С утра — ссора. Опять по пустяку. Майтрейи грозится не разговаривать со мной неделю. А я сказал наконец, что пусть, переживу, и от этого сам успокоился и смог поработать. Лилу пришла как миротворец, с вестью, что „поэтесса совсем убита“. Я сказал, что я тут ни при чем и что если Майтрейи так нравятся ссоры… Как банальны женщины! Та же песня у всех, в Европе и в Азии, у глупых и умных, у развратных и невинных…
Вечером — один в кино, с полным удовольствием. За ужином Майтрейи села рядом со мной в потрясающем старинном сари. Заплаканная, молчаливая, чуть притронулась к еде. „Мама“ все поняла. Расцвела, когда я перекинулся с ее дочерью словом. После ужина — короткое „объяснение“. Майтрейи говорит, что я не так ее понял, что она вовсе не пренебрегает любовью и симпатией…

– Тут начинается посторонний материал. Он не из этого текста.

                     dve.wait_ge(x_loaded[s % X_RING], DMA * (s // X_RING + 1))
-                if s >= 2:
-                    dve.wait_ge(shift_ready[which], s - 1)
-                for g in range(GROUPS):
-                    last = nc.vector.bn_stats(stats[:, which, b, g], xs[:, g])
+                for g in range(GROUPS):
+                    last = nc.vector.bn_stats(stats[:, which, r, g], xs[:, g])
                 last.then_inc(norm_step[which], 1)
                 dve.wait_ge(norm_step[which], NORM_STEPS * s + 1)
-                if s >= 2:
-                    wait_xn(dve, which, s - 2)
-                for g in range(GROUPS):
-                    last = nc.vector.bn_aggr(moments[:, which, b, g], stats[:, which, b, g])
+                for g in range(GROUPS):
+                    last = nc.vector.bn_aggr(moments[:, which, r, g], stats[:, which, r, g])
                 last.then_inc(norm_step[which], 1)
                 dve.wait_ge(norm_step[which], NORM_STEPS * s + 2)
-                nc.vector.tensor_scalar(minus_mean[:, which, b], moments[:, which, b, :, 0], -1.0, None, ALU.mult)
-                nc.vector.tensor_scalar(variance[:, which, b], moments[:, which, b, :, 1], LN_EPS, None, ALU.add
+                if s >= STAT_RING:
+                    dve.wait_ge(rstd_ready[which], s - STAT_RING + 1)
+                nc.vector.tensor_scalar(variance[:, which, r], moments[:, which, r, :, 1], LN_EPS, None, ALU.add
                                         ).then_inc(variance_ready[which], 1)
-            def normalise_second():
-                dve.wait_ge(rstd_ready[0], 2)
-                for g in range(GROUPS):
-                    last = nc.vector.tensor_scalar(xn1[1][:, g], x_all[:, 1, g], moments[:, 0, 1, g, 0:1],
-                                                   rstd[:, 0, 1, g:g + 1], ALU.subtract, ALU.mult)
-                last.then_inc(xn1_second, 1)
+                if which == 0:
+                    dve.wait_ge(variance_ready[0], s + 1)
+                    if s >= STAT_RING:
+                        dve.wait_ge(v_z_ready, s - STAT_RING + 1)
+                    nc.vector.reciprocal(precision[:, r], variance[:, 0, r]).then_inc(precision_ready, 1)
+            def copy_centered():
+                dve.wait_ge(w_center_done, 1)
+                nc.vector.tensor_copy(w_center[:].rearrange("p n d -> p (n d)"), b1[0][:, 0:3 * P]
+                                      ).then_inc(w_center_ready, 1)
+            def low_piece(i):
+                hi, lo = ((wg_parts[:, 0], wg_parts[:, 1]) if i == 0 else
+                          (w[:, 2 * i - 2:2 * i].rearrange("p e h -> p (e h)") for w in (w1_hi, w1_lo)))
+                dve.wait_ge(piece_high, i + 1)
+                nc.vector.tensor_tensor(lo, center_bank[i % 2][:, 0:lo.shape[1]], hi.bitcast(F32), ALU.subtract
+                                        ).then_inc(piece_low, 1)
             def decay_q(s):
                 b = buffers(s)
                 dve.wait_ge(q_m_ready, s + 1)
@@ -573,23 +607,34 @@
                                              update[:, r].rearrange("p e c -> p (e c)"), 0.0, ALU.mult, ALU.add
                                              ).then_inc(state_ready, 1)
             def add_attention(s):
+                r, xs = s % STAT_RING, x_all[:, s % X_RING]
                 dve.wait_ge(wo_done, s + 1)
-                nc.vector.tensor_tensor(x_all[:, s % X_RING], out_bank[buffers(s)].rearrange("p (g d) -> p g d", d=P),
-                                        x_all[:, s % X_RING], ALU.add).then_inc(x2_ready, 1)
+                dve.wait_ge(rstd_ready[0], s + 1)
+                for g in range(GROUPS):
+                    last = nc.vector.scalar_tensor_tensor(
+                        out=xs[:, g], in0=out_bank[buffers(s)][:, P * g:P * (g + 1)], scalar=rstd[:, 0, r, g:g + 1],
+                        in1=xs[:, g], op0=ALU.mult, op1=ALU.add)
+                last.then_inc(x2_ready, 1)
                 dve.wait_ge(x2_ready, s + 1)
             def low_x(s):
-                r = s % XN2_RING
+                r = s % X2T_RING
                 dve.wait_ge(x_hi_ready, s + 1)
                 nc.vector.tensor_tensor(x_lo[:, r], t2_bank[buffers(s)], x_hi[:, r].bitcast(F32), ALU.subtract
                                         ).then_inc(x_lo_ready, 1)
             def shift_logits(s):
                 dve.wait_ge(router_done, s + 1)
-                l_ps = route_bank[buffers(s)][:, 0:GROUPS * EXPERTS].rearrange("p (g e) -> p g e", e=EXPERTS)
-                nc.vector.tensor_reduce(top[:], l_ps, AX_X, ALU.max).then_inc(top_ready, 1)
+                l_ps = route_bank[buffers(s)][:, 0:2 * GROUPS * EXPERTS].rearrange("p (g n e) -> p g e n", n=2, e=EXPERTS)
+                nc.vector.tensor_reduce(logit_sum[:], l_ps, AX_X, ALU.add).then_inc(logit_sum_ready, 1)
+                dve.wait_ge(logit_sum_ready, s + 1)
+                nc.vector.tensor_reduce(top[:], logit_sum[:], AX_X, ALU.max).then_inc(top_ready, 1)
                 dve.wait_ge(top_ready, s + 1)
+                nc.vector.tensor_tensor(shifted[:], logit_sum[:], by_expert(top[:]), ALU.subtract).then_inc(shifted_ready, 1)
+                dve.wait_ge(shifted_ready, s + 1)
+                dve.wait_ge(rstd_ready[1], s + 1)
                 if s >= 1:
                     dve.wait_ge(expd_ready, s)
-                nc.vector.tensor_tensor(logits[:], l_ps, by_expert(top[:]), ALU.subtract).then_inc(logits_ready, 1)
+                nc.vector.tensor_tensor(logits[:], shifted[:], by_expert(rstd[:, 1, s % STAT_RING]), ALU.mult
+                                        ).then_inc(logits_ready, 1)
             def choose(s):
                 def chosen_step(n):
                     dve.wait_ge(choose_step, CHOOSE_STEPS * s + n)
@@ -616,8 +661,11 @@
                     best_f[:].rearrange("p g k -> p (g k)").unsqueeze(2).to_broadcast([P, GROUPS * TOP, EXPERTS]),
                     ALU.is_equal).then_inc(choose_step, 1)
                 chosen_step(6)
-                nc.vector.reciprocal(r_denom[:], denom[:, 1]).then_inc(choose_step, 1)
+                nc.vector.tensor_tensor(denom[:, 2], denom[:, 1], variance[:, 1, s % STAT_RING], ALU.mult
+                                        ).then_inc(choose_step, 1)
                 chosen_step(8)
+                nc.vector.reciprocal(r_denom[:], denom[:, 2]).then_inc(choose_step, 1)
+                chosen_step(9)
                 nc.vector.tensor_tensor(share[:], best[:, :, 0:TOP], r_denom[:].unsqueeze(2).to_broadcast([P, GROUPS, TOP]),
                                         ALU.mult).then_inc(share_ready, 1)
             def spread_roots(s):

Поединок длился четверть часа. Я сжимал ее запястья. Она очаровательно вырывалась — в этом состоял поединок — ив слезах молилась Тагору. Я был спокоен и хладнокровно испытывал ее, подвергая боли и унижению.
Наконец она была вынуждена признать себя побежденной. Радость, смешанная с горечью: она счастлива, что я — ее победитель, но расстроена, что ее духовный учитель, гуру, не помог ей. И т. д.
Когда мы пошли к ней в комнату, она шепнула:
— Ты сломал мне руки!
Я, не долго думая, взял ее руки в свои и, погладив, поцеловал. В Индии это недопустимо. Узнай кто, ее бы могли казнить. (Прим.: Я преувеличивал.)
После обеда она без слов бросила мне в комнату цветок…
Кинематограф с Майтрейи и другими. Она, конечно, сидела со мной. Когда погасили свет, сказала, что у нее ко мне серьезный разговор. Я отрезал, что сыт по горло этими „сантиментами“, что я их презираю (вранье!). Она потеряла свое величественное спокойствие (Клеопатра?) и распустила нюни. Это меня не тронуло.
Когда мы выходили, она опять было начала всхлипывать. Я сказал только: „Майтрейи!“ — и смолк. В тот вечер она еще раз расплакалась, у меня в комнате, прикрыв лицо покрывалом и без всяких объяснений. Но нашла в себе силы улыбнуться, когда пришли другие.